Protecting Trade Secrets in the Era of Generative Artificial Intelligence – Part II: Novelty

Last month we discussed how the rapid adoption of ChatGPT and its work-related usage may create new risks for businesses regarding the confidentiality requirements to establish trade secret protection. This article highlights another way that generative AI may change the trade secret landscape: it may redefine what constitutes novelty and how to prove it.
Under Washington law, a party seeking trade secret protection must demonstrate that the purported secrets are novel.[1] Novel ideas that constitute trade secrets could include, for example, business strategy concepts, production methods or techniques, or recipes and formulas. “To be novel, ‘the information must not be readily ascertainable from another source.’”[2] Proving novelty requires showing that the alleged trade secret cannot be easily reproduced from publicly available information.[3] For example, the Ninth Circuit has held that recipes developed by a buffet style restaurant for “American staples” such as “macaroni and cheese” were not entitled to trade secret protection because they were readily ascertainable and could be easily reproduced.[4]
Generative AI models, such as OpenAI’s GPT-4, are capable of producing a vast array of outputs in human-like text.
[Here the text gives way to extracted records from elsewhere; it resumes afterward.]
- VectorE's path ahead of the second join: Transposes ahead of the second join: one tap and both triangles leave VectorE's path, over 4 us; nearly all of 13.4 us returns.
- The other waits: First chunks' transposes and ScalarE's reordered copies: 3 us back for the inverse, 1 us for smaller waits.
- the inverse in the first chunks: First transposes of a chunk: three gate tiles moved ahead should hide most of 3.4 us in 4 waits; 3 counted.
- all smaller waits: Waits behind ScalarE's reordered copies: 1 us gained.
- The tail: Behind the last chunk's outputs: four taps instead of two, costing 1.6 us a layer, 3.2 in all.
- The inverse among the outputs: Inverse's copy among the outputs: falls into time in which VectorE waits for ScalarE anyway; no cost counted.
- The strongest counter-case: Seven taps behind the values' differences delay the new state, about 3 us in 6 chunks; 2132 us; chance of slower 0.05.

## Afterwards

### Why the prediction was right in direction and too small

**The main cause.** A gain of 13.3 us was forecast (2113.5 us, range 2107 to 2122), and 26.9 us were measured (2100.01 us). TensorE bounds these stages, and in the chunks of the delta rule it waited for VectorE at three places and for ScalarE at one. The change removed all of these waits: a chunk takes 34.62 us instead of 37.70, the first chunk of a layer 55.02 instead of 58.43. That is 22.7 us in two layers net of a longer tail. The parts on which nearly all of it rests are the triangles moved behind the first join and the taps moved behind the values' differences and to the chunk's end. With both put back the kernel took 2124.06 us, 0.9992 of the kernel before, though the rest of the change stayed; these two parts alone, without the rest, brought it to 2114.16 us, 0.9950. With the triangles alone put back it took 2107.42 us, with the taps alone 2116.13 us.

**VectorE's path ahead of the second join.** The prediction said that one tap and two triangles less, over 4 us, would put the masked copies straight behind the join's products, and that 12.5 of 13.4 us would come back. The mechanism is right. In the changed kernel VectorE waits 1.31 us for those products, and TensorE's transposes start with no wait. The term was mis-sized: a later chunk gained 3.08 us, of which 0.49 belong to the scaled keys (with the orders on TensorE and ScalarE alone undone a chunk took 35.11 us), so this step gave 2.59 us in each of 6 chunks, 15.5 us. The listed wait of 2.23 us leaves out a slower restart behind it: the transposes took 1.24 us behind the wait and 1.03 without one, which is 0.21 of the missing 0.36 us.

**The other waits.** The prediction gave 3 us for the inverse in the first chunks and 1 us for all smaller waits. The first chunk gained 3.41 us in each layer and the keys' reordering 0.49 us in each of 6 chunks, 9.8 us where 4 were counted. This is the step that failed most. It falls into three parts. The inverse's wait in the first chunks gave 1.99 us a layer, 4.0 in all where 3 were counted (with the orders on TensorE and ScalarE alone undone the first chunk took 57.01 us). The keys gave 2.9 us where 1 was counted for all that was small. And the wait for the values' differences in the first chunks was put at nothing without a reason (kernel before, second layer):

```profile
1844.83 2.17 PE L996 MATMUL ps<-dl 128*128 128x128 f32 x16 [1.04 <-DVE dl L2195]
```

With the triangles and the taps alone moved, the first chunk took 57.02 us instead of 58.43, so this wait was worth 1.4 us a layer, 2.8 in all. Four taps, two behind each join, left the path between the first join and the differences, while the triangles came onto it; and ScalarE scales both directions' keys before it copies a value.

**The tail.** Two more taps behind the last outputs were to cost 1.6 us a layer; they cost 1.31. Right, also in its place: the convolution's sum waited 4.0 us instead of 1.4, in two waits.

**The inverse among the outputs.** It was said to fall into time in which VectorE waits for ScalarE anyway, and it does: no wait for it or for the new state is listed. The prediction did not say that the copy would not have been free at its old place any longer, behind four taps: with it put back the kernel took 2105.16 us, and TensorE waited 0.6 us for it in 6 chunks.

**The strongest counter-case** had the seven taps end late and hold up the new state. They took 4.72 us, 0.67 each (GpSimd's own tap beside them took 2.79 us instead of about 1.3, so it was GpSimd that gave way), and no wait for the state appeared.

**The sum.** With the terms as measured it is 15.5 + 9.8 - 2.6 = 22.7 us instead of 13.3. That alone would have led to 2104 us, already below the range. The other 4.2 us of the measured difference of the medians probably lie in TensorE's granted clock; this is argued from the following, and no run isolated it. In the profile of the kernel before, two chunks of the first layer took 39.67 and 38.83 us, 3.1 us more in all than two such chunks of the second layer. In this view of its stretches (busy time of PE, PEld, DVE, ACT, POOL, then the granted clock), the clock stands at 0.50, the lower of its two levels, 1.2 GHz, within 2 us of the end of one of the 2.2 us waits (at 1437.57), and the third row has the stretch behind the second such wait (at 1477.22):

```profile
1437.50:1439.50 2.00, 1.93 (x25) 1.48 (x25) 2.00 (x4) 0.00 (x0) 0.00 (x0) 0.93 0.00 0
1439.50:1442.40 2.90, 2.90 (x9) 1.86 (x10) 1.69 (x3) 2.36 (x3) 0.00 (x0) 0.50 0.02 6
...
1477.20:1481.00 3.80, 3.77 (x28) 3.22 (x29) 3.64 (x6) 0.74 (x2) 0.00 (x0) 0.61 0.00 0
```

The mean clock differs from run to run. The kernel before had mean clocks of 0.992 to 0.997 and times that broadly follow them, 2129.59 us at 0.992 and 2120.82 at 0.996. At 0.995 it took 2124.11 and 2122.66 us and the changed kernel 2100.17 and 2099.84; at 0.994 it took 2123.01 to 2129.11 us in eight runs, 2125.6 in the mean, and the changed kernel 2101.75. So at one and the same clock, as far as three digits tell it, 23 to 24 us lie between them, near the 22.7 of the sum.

As AI tools improve, they could potentially generate ideas for products and strategies similar to those humans might otherwise conceive. Indeed, this is a key value proposition of generative AI: that it can learn patterns from a large quantum of data, and then generate outputs that may mimic the substance, style, and complexity of human creativity. This could, as both AI and the law evolve, present a challenge for businesses: how can they prove their product feature, strategy plan, formula or methodology is novel when it can be replicated by AI through common-sense prompts?
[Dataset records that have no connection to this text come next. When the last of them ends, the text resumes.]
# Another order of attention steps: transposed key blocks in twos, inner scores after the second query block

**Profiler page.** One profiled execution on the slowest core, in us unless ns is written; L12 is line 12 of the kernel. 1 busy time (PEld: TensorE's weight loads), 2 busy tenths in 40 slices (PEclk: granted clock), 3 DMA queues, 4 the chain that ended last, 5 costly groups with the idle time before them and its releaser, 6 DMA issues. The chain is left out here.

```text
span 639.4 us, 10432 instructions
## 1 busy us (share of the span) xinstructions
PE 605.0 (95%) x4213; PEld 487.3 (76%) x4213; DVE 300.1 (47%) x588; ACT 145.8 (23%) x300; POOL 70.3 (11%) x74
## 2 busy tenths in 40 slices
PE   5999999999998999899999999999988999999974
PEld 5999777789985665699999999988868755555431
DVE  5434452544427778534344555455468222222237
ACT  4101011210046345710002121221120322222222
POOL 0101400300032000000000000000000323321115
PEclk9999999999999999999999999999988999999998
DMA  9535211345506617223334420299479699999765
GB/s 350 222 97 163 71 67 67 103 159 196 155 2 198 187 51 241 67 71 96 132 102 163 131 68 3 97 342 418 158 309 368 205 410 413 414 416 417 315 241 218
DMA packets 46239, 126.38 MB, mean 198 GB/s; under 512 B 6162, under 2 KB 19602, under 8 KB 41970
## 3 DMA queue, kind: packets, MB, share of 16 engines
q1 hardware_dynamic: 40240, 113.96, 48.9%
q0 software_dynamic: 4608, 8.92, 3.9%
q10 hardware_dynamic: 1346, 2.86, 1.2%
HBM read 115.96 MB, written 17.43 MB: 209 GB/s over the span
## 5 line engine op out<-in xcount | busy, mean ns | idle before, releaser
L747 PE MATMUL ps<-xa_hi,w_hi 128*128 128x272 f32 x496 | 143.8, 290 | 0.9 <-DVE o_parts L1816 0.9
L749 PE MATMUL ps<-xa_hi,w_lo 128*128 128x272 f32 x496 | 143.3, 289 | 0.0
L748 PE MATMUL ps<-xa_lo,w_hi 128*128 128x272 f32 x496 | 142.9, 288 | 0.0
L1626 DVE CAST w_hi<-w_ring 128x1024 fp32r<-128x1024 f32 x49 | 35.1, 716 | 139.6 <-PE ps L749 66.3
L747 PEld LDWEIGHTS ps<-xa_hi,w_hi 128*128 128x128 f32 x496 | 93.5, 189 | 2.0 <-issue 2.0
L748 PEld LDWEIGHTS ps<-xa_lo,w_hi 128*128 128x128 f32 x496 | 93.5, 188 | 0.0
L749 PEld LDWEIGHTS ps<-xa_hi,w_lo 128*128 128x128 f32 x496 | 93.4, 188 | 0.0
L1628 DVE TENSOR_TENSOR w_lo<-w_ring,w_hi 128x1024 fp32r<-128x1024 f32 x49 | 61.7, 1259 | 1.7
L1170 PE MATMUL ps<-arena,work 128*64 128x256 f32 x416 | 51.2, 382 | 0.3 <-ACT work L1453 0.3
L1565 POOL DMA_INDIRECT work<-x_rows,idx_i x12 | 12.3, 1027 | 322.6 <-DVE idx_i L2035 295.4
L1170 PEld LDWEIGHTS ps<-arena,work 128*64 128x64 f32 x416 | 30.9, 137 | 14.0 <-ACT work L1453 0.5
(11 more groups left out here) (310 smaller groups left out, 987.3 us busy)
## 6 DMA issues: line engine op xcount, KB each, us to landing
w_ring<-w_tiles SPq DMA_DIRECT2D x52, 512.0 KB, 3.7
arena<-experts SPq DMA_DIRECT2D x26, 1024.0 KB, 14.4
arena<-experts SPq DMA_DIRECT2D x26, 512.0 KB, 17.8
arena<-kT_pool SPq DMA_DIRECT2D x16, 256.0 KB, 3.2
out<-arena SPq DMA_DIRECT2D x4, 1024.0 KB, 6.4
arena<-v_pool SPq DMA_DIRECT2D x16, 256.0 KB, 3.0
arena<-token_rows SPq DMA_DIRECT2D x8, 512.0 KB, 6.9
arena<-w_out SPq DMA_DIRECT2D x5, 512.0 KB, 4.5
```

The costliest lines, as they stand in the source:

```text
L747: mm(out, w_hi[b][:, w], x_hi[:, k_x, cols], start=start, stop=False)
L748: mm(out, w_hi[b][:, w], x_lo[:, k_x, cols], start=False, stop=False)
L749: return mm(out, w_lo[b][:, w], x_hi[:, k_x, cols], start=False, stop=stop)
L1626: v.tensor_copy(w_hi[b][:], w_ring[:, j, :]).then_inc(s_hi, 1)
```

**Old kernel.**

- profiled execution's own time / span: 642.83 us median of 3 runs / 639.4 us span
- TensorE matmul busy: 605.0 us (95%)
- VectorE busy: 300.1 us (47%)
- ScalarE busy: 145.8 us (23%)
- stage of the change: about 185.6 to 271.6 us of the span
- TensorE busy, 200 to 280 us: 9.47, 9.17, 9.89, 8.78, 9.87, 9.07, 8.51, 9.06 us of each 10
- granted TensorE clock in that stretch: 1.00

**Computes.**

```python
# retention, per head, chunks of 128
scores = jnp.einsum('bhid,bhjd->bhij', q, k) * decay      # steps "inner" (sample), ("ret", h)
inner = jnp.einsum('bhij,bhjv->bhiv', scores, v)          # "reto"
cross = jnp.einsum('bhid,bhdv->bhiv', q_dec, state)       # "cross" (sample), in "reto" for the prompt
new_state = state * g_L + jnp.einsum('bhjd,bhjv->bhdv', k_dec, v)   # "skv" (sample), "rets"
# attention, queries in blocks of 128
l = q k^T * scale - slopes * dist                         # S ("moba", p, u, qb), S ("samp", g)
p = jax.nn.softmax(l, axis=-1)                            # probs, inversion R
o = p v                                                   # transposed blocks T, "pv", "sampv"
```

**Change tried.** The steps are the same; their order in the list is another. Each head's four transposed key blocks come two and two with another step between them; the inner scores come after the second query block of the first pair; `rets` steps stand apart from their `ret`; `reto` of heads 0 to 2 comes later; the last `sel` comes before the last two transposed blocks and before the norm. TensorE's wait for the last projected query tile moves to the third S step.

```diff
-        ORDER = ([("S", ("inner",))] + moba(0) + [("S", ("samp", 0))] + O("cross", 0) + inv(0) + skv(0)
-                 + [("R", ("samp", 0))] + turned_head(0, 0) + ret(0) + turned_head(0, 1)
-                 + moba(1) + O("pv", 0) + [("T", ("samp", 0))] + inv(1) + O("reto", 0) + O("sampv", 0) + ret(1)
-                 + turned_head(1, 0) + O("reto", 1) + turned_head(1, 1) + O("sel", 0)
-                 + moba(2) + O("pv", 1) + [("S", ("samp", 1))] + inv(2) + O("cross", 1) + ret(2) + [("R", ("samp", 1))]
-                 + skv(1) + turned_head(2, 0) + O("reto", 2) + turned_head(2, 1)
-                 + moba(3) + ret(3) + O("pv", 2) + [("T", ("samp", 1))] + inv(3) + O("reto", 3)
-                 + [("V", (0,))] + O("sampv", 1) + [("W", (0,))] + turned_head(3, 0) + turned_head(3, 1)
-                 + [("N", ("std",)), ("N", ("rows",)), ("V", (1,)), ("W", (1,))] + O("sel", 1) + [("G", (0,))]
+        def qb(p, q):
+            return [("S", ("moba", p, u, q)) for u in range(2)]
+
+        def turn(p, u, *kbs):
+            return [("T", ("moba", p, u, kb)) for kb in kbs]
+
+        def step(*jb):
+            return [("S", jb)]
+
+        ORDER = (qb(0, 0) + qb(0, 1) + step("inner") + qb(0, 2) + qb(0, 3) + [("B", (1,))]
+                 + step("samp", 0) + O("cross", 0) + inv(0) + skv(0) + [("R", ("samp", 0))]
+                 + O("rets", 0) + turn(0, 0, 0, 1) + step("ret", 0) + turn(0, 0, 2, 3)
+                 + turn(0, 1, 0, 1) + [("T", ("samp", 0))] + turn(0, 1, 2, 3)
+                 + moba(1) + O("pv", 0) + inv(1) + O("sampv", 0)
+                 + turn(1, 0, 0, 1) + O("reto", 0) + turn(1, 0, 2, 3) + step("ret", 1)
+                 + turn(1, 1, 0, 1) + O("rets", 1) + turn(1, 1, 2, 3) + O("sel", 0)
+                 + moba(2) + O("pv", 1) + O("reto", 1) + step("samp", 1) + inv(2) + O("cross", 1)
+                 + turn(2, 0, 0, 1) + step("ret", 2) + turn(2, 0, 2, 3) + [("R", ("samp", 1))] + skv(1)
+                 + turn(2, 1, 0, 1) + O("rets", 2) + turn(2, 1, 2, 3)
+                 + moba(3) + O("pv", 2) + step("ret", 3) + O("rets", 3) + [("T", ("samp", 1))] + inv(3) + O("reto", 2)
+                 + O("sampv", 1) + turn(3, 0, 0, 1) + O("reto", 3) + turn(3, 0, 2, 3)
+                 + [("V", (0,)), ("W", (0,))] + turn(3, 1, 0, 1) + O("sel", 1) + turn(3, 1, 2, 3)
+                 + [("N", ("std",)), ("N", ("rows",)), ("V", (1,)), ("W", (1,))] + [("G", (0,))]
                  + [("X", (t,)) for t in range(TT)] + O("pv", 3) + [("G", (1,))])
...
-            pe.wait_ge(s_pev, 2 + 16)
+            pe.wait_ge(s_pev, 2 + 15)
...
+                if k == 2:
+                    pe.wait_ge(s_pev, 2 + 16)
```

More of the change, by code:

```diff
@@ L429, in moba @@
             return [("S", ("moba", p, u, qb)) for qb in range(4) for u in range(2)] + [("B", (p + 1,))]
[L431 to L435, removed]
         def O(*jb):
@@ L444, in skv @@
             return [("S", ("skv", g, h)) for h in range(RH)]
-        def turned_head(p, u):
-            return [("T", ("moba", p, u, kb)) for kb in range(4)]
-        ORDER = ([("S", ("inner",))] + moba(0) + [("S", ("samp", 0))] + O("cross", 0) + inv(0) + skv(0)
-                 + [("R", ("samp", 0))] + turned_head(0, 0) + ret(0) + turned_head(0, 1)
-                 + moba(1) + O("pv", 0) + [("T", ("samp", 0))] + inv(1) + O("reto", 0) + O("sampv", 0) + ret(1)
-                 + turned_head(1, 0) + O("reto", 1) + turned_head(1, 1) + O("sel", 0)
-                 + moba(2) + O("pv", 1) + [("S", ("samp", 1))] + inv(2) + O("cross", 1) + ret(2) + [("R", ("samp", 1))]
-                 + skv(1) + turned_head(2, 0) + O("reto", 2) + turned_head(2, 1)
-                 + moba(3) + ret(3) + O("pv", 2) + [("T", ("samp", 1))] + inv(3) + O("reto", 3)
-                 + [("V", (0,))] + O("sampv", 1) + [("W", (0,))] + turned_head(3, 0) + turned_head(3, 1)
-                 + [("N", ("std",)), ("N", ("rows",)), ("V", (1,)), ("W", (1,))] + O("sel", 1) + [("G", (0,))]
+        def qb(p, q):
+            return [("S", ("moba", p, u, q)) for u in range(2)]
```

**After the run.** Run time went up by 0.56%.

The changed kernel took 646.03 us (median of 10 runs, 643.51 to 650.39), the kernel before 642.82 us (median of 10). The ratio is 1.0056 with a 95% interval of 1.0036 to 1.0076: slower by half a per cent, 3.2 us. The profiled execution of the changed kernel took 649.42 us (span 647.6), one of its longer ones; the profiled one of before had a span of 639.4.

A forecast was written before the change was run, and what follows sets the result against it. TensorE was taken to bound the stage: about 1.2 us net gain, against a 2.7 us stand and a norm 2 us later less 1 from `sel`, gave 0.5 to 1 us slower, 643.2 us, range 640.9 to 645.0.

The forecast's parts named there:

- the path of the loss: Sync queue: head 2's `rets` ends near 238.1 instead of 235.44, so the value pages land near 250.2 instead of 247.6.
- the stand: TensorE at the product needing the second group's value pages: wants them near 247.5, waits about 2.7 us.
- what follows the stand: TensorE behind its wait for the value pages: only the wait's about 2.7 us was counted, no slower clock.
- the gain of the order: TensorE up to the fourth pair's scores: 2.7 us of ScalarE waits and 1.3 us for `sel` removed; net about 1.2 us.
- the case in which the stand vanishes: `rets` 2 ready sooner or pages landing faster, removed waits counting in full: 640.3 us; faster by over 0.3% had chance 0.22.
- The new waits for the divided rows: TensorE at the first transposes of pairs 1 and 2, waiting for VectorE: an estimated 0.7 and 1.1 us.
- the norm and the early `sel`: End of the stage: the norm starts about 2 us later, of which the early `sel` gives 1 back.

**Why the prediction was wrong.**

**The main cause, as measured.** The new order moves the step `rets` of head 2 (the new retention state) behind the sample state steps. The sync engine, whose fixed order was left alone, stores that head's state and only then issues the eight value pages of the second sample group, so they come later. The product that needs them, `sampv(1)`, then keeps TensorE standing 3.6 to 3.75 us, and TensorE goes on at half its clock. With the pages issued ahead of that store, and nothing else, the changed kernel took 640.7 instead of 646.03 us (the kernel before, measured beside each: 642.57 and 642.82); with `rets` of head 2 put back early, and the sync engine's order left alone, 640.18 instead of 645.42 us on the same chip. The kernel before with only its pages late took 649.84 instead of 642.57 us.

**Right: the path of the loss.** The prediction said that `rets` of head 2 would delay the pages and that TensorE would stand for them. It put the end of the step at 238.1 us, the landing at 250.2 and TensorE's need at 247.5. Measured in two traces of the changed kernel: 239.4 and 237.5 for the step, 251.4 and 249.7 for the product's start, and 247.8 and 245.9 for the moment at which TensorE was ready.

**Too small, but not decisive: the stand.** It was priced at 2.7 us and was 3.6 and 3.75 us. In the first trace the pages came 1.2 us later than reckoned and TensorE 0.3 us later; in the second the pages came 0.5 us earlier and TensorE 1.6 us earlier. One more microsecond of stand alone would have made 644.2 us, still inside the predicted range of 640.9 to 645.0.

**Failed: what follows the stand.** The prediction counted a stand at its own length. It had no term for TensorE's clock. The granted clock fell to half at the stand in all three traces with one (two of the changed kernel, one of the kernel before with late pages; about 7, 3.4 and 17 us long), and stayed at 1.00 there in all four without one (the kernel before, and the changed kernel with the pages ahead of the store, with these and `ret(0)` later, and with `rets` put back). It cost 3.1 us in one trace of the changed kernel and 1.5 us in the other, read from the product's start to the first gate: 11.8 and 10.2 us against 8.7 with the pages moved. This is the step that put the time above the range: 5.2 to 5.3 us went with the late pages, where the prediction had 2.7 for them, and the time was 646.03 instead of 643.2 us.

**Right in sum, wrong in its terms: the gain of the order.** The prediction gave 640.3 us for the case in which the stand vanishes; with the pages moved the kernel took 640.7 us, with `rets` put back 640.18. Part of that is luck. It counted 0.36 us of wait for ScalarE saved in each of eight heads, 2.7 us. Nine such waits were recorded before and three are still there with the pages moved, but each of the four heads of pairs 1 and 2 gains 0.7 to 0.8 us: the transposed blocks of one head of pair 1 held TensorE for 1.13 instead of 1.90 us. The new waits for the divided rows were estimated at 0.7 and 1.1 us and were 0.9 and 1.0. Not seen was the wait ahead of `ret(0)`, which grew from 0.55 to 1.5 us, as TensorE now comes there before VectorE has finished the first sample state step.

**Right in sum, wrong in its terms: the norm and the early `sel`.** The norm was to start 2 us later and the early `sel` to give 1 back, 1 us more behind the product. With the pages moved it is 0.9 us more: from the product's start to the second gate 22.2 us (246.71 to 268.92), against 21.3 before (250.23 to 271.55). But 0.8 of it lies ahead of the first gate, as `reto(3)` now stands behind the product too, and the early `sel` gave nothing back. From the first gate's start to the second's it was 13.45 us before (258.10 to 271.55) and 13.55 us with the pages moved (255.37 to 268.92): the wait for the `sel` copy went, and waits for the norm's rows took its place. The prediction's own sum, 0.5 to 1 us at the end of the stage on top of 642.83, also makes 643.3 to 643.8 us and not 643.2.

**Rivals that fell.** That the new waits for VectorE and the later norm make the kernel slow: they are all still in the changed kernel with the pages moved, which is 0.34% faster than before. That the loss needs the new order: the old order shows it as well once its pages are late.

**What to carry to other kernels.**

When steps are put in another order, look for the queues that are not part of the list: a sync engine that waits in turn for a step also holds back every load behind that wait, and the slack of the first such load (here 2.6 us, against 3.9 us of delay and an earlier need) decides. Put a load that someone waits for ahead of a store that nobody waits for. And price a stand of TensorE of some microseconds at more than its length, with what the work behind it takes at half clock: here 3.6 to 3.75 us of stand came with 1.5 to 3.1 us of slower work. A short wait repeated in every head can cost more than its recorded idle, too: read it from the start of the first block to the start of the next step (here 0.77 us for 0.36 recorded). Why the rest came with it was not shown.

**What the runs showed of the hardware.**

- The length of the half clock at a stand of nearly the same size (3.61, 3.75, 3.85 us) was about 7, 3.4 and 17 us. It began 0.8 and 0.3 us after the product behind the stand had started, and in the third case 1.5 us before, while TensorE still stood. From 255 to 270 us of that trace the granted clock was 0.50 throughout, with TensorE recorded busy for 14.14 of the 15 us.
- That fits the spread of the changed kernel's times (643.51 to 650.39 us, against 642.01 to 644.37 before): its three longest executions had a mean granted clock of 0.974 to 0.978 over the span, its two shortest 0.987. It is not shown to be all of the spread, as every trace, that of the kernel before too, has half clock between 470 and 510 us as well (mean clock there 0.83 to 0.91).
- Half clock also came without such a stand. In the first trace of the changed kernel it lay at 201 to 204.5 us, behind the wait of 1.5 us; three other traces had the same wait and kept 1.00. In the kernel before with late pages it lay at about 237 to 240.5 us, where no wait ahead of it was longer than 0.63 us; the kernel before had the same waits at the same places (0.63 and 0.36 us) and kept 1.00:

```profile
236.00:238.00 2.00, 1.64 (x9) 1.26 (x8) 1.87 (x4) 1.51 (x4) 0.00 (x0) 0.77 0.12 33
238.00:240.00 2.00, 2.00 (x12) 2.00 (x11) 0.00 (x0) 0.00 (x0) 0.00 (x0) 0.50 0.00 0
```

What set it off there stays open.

Perhaps novelty will be found in the methods used to manipulate AI tools as part of a larger process, or in the particulars of the inputs utilized. It seems certain, however, that the time is now for businesses to assess what comprises their competitive advantages, and how best to leverage and protect those advantages in the face of rapidly evolving AI technology.
This is the second article in our series “Mitigating Legal Risk in Today’s Business Climate – a Litigator’s Lens.”
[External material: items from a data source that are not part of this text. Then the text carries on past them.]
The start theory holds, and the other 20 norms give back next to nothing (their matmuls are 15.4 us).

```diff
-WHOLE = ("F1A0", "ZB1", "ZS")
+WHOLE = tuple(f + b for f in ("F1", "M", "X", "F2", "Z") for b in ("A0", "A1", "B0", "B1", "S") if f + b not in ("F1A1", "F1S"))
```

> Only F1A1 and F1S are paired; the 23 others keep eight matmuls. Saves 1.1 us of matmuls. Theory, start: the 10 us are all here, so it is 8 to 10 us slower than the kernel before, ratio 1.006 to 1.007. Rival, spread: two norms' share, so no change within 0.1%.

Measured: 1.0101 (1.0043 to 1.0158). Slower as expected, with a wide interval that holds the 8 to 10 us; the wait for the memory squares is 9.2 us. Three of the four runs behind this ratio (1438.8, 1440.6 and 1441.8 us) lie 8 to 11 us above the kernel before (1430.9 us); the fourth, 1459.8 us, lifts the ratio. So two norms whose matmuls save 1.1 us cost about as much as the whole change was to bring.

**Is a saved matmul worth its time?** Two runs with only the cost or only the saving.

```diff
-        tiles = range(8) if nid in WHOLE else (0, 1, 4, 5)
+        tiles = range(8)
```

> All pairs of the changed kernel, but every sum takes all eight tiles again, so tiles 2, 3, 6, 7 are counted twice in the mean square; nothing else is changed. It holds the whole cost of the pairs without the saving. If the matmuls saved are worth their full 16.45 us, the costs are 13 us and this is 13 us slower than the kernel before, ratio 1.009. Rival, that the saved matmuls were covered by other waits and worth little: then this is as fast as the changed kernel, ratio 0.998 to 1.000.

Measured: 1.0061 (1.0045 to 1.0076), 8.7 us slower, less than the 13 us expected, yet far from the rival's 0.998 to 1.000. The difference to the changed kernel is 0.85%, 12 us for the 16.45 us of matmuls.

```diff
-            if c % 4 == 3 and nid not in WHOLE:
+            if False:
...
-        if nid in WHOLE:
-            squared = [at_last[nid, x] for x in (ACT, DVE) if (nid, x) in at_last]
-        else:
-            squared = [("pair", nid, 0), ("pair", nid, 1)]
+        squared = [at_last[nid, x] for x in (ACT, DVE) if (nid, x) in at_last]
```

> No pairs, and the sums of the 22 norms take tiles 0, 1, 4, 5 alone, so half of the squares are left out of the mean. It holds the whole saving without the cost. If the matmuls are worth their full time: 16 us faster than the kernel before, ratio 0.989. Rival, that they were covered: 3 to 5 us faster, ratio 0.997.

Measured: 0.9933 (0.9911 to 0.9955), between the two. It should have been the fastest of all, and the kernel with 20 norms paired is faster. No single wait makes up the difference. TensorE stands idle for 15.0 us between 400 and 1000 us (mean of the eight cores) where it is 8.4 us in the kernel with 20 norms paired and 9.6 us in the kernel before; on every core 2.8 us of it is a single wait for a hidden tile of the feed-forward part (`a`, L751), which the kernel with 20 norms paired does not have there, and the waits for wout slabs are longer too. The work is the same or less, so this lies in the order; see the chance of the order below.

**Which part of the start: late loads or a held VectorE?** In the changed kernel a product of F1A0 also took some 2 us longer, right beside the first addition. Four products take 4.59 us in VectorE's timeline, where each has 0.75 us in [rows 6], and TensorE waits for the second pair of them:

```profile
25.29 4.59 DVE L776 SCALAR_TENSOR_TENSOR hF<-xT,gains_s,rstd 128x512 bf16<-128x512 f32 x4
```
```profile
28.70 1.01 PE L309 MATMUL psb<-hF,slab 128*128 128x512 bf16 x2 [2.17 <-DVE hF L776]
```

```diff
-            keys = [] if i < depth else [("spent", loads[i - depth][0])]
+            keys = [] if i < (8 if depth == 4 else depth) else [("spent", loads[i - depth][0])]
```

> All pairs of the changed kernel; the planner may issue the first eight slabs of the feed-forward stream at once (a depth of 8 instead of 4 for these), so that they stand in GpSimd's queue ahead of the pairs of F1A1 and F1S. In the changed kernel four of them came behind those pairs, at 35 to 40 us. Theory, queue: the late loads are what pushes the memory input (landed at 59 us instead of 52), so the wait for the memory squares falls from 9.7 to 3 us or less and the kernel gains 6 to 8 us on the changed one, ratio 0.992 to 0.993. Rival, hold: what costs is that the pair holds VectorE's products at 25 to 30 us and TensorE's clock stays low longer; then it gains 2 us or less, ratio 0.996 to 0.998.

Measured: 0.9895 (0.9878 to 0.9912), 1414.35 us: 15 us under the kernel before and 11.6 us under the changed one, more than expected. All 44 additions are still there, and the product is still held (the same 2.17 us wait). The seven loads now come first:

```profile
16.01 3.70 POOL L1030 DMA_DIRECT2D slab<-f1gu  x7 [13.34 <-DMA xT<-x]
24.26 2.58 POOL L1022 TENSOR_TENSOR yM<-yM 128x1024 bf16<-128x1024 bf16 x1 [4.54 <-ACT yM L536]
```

[1] RCW 19.108.010(4)(a); Inteum Co., LLC v. Nat’l Univ. of Sing., 371 F.Supp.3d 864, 877 (W.D.Wash. 2019); Barrett Bus. Servs., Inc. v. Colmenero, 2022 U.S. Dist. LEXIS 227966, *12 (E.D. Wash. Dec. 19, 2022).
[2] Inteum Co., LLC, 372 F.Supp.3d at 877 (quoting Robbins, Geller, Rudman & Dowd, LLP v. State, 179 Wn. App. 711, 328 P.3d 905, 911 (Wn. App. 2014)).
[3] Id.
[4] Buffets, Inc. v. Klinke, 73 F.3d 965 (9th Cir. 1995).